In Fig. 8, the deviations of UNR and NR40rpm also manifested themselves in their deviation of the zero-shear viscosity (η0)–MW relationship from the 3.4 power law index reported by Berry and Fox (1968), who experimentally observed the dependence of η0 on Mw 3.4 for linear polymers. As can be seen, the prediction of η0 from the dual constraint model is also in close agreement with this power law. Due to the controversy about the inability of the SEC method to account for the contribution of gel, thus rendering inaccurate molecular information, the 3.4 power law was also checked against the viscosity average MW (Mv) obtained from the intrinsic viscosity technique (Fig. 9). As can be seen, the deviation from the 3.4 power law still existed in UNR and NR40rpm but at a lower degree, indicating that the Mv, which allows inclusion of some physical gel, could better describe the molecular properties of NR than the MW obtained by the SEC technique. Nevertheless, the limitation of the intrinsic viscosity technique is its inability to provide the MWD information.

Fig. 8
figure 8

Plot of weight average molecular weight vs. zero-shear viscosity.
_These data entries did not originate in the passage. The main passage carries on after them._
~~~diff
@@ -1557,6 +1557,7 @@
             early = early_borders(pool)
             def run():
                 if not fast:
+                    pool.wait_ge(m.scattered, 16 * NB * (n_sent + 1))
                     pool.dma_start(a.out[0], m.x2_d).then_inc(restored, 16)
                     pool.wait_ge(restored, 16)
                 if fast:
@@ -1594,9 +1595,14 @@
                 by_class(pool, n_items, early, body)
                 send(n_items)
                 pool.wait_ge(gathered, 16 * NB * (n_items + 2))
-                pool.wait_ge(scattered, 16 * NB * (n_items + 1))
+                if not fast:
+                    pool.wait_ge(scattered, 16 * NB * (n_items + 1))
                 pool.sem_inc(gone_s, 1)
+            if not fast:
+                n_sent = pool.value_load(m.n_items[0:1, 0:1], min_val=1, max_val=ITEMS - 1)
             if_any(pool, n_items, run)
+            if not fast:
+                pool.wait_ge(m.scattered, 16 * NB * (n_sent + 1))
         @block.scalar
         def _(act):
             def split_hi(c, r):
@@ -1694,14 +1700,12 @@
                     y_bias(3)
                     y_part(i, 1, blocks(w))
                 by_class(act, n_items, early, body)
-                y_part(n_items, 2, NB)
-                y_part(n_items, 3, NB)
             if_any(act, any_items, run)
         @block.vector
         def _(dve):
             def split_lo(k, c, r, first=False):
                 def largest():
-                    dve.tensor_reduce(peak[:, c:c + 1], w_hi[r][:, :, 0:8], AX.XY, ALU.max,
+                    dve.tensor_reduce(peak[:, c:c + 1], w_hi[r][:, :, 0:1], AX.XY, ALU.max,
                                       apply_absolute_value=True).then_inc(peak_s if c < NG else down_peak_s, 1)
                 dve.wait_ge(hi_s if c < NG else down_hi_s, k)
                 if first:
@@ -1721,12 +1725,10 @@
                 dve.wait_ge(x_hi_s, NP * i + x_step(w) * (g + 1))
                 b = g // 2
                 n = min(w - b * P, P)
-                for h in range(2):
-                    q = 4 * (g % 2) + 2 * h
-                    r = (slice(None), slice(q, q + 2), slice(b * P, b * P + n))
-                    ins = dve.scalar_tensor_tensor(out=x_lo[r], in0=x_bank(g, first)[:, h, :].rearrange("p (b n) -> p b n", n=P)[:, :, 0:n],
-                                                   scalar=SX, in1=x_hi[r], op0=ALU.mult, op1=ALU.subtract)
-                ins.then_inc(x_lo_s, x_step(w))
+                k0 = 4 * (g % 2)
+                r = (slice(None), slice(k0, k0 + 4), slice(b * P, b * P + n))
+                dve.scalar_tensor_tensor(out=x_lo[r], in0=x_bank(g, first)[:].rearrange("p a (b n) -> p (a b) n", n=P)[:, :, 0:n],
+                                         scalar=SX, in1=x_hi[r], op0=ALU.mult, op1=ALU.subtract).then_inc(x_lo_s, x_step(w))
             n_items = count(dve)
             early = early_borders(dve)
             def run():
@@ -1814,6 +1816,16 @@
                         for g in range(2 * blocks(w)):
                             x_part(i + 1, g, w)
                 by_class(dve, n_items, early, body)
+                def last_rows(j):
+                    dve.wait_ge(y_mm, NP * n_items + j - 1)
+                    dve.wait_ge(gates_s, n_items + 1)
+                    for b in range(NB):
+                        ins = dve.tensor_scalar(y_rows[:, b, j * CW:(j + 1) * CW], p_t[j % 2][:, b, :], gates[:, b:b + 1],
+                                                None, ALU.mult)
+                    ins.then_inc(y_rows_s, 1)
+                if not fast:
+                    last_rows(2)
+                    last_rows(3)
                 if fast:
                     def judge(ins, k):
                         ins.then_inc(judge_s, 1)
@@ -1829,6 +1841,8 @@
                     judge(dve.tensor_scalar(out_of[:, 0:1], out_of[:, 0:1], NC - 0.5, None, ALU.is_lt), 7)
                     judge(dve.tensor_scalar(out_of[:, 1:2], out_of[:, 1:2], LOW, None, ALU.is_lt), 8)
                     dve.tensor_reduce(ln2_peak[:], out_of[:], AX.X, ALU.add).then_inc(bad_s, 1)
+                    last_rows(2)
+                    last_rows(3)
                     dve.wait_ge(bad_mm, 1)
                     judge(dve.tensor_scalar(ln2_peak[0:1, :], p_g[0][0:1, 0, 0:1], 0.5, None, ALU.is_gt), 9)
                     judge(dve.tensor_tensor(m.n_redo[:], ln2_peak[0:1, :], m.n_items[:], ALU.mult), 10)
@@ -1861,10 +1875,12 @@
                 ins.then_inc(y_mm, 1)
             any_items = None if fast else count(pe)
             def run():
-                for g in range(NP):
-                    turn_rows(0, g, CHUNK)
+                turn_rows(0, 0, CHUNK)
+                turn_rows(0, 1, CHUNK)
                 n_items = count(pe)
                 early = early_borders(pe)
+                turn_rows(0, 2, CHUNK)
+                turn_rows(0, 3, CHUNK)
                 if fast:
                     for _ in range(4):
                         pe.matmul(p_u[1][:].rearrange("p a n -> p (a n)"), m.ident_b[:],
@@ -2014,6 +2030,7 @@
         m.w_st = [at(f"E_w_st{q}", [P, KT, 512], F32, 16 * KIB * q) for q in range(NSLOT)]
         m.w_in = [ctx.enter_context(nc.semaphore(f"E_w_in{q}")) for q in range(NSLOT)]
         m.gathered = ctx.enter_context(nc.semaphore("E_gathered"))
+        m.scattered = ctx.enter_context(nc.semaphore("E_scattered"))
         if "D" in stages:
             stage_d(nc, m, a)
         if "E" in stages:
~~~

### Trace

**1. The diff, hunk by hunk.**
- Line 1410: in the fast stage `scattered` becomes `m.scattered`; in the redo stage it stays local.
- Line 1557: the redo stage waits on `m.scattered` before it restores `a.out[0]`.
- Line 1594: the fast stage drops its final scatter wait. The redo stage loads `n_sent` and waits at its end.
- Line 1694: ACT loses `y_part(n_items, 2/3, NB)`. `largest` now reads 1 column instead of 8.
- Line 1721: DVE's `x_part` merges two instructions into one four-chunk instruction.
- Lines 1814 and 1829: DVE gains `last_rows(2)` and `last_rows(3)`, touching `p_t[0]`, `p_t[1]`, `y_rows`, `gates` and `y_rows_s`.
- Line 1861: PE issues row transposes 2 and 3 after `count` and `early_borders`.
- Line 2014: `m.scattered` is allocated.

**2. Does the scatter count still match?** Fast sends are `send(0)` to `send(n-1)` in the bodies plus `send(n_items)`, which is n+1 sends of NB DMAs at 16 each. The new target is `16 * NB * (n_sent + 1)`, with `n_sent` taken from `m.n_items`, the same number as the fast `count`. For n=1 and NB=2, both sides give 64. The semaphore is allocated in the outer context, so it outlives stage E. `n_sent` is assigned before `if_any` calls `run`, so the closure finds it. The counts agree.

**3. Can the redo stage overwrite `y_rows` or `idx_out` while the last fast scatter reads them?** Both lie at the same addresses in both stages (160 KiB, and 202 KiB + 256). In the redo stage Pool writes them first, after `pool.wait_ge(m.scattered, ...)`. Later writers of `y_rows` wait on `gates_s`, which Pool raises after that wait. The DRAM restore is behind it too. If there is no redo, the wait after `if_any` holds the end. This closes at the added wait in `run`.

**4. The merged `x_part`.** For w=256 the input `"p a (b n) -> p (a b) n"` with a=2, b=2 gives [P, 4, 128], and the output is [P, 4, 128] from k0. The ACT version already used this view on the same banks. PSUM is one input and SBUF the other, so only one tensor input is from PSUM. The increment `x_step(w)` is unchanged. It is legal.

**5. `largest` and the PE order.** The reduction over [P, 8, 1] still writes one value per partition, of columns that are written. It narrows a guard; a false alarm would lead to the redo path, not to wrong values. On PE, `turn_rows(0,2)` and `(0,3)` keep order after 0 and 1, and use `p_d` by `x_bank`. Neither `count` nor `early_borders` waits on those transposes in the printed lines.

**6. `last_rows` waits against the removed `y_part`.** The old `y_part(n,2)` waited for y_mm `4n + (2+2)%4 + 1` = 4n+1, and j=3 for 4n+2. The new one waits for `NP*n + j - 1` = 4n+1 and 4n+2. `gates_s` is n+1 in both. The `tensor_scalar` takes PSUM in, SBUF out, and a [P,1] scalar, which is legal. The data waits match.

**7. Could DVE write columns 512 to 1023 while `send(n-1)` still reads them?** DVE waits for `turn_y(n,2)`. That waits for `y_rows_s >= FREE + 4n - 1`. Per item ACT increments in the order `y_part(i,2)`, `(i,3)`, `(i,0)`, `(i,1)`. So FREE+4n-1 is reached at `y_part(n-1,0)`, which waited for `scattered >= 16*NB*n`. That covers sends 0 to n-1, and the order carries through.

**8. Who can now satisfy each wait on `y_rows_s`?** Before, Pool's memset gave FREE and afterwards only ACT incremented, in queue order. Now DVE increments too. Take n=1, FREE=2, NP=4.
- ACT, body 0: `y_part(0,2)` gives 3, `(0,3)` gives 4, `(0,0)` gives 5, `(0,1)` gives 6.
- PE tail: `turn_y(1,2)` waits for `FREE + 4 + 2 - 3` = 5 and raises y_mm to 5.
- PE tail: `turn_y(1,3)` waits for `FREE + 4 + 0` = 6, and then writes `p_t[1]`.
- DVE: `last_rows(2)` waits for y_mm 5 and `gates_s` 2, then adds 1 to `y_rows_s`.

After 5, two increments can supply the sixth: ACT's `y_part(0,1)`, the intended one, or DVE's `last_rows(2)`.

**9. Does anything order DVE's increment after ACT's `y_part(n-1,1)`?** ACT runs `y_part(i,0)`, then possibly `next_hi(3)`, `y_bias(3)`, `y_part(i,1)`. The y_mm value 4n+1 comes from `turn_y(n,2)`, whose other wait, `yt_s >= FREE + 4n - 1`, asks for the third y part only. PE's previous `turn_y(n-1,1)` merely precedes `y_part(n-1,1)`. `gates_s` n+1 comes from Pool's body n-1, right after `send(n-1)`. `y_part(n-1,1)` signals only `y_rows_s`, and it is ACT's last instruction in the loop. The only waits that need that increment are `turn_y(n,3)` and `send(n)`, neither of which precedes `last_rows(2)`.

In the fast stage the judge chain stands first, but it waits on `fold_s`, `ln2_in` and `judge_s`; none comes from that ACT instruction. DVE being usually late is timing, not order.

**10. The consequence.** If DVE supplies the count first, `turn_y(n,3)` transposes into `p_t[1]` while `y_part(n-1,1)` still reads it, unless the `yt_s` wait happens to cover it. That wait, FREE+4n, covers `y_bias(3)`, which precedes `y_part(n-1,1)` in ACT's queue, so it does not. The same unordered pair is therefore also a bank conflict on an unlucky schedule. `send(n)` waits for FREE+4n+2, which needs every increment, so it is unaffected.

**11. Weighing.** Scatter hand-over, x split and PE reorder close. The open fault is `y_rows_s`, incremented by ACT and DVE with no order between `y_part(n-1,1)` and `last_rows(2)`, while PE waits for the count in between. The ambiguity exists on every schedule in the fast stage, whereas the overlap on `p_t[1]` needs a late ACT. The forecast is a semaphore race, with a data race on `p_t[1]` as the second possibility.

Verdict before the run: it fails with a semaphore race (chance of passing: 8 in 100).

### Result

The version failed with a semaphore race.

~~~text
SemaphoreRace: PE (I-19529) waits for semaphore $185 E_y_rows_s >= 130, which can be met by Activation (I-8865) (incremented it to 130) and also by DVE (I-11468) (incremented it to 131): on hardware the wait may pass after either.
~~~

The solid line is the prediction of the dual constraint model, while the broken line indicates the slope of the 3.4 power law

Fig. 9
figure 9

Plot of viscosity average molecular weight vs. zero-shear viscosity. The dotted line indicates the slope of the 3.4 power law

Conclusion

This research investigated the changes in the molecular and rheological properties of NR (STR 5L) when it was masticated at different speeds. The friction from higher mastication speed generated higher mastication temperature, where the mastication temperatures for NR70rpm and NR100rpm were higher than 100 °C. It was found that the dual constraint model, which is considered one of the effective LVE models for linear organic polymers, could predict the LVE properties of NR70rpm and NR100rpm from their MW and MWD. On the other hand, the LVE properties of NR masticated at a lower temperature (NR40rpm) and UNR deviated from the dual constraint prediction, especially in the terminal regime, indicating that the structures of these NRs were not linear. This was confirmed by the deviation of their zero-shear viscosity–MW relationship from the 3.4 power law. Therefore, it can be concluded that the masticated rubber had a linear structure when the mastication temperature was higher than 100 °C, at which molecular degradation occurred mainly by thermo-oxidative mechanism. Consequently, the dual constraint model could be used to obtain the MWs from the LVE properties and vice versa.